Par sa résurrection il est le prélude pour tous ceux qui se sont endormis dans la mort et devenu le garant de notre résurrection.

_v.24 « Alors tout sera achevé, ensuite viendra la fin. » Paul se situe déjà à la fin comme si ce que nous vivons actuellement est passager, intermédiaire entre la résurrection de Jésus et la fin.

_v.25.26 Les puissances de la mort et du mal sont abolies mais la mort et le mal sont encore à l’œuvre mais pas d’une manière absolue. C’est le Christ qui exerce tout pouvoir absolu sur la mort et le mal. Il faut qu’il règne c.à.d. que les forces du mal se soumettent au Christ et que son Esprit nous ouvre pleinement à sa loi évangélique et nous introduise dans son Royaume d’amour et que toujours l’amour soit vainqueur. Par notre baptême et donc notre foi au ressuscité en qui nous sommes « renés », nous sommes engagés tout naturellement dans cette lutte contre toute forme de mal. Par notre foi dans la résurrection nous sommes porteurs du Christ ressuscité et de sa victoire définitive.

_Ainsi Dieu sera tout en tous : le ressuscité sera pleinement présent aux croyants dans la plénitude de son Être. Le projet initial de Dieu déjà réalisé pleinement dans le Christ, dans sa mort-résurrection, est en train de se réaliser en plénitude dans les hommes.

_Pour terminer je vous propose le texte de A. Maillot :
« Le problème est celui-ci : ‘Comment (Christ) règne-t-il, et comment entend-il vaincre tout ce qui s’oppose ici-bas à son règne ?’
Il ne faudrait pas faire du Christ un de ces anciens dieux-sorciers qui assurent la direction du monde à coups de baguette magique (…) Ensuite, le Christ n’est pas Seigneur parce qu’il est le crucifié et le ressuscité, sans autre puissance que celle de son amour. Et ce n’est pas un autre Christ qui est dans le ciel que celui qui était sur la terre. Cet amour, c’est sa puissance et sa faiblesse. C’est ce qui explique la durée de ce temps. L’amour a besoin de temps. Il a besoin du temps. Mais il faut encore se demander comment agit cet amour. S’il est sûr que cet amour pèse sur ceux qui l’ignorent et infléchit leur destinée, il n’en est pas moins vrai a) que l’œuvre de l’amour du Christ n’étant pas achevée, Dieu n’est pas encore ‘tout en tous’, mais a probablement commencé d’être ‘quelque chose’ en ‘beaucoup’ ; b) que cet amour est surtout à l’œuvre par la communauté chrétienne, corps-du-Christ.
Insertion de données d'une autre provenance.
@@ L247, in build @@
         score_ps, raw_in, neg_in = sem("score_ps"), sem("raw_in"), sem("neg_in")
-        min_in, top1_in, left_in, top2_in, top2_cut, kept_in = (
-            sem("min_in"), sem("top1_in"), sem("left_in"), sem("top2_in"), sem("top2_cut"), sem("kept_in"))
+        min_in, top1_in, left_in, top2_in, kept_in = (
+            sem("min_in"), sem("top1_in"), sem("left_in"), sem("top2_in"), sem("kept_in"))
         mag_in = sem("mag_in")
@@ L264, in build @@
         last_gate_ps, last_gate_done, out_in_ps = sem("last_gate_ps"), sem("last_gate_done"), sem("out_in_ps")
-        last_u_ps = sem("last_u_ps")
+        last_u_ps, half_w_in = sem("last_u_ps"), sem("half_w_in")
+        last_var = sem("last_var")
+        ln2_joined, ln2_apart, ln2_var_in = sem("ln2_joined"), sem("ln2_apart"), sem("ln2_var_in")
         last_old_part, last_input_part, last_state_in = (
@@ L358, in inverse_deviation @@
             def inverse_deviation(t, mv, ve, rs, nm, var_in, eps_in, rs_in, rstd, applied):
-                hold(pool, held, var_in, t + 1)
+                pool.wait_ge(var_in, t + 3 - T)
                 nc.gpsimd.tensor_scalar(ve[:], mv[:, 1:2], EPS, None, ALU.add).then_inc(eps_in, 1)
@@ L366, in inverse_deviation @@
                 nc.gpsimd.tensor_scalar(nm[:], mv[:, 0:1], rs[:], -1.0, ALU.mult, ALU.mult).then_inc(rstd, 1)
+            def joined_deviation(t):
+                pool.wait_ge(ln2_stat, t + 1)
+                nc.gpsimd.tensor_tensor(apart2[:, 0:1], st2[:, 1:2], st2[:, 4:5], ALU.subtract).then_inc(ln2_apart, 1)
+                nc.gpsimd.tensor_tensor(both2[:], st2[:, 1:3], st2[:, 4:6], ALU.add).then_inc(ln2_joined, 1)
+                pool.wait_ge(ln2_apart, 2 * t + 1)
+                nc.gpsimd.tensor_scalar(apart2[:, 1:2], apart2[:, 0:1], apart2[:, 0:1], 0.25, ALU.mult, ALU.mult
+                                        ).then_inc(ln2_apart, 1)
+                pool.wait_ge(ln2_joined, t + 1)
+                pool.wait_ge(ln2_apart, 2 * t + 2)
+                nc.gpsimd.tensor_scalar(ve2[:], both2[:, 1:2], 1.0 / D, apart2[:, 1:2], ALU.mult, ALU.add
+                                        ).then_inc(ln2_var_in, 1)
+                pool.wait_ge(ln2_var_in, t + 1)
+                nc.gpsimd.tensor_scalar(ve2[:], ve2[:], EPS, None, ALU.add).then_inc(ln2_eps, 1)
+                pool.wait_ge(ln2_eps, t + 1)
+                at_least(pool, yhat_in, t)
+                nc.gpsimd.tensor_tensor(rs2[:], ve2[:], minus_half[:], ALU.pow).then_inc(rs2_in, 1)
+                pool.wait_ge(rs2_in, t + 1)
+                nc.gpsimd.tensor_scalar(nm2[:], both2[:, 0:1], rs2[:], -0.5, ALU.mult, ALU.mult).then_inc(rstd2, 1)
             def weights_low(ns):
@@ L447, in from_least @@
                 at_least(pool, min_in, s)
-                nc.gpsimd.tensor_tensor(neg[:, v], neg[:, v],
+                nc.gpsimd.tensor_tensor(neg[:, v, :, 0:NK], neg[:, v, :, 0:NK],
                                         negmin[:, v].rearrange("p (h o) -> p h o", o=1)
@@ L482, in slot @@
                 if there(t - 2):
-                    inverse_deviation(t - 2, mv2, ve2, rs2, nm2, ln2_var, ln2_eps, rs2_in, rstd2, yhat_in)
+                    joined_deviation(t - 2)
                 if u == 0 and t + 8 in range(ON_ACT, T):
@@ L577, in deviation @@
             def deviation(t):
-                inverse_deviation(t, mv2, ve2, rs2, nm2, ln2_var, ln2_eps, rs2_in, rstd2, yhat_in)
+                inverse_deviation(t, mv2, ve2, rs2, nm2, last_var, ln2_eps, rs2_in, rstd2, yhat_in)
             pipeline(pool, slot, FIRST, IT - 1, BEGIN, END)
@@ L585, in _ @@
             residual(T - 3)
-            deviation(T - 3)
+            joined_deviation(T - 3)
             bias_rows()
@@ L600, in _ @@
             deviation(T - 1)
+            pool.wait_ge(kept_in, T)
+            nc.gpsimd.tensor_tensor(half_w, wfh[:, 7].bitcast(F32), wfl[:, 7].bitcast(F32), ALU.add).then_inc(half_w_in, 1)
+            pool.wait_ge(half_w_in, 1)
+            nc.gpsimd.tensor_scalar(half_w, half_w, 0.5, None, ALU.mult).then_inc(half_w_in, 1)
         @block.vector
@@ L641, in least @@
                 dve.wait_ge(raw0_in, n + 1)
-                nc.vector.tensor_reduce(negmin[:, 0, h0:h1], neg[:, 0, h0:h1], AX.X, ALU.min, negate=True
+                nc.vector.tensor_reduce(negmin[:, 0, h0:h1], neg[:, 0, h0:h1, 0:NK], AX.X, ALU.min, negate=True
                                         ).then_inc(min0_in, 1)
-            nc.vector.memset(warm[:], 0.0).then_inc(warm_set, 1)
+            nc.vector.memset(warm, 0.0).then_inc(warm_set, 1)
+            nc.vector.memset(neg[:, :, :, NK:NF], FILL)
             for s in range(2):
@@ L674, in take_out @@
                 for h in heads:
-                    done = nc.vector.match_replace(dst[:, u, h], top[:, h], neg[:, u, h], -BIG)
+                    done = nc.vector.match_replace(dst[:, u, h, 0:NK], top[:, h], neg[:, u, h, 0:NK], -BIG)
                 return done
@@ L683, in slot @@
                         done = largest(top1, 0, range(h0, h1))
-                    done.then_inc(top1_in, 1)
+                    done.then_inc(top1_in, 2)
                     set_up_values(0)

Et c’est donc par elle, au moins partiellement, que le Christ entend abolir ‘toute domination’, étant bien entendu que l’Église ne dispose que de la puissance de la croix et de la résurrection. C’est-à-dire de leur annonce et de leur mise en application : la prédication de la foi et la pratique de la charité. C’est ainsi que nous faisons avancer le règne du Christ. Certes, comme nous n’avons pas de bons yeux, il nous est impossible d’apercevoir avec netteté la venue du Royaume ou sa croissance ; il n’en est pas moins vrai que nous ne nous attaquons guère, ni par la vigueur de notre annonce ou la réalité de notre amour, aux ‘dominations, aux autorités et aux puissances’. (…) il s’agit ici des forces sur lesquelles ces mêmes autorités se fondent le plus souvent : forces qui, mal utilisées, deviennent celles de l’asservissement, de l’endoctrinement, de l’embrigadement humains. Puissions-nous croire réellement à la vérité et à la puissance de la Résurrection ! »
A. MAILLOT, l’Église au présent, Commentaire de la première épître de St Paul aux Corinthiens, p. 285. Edit Réveil, 1978.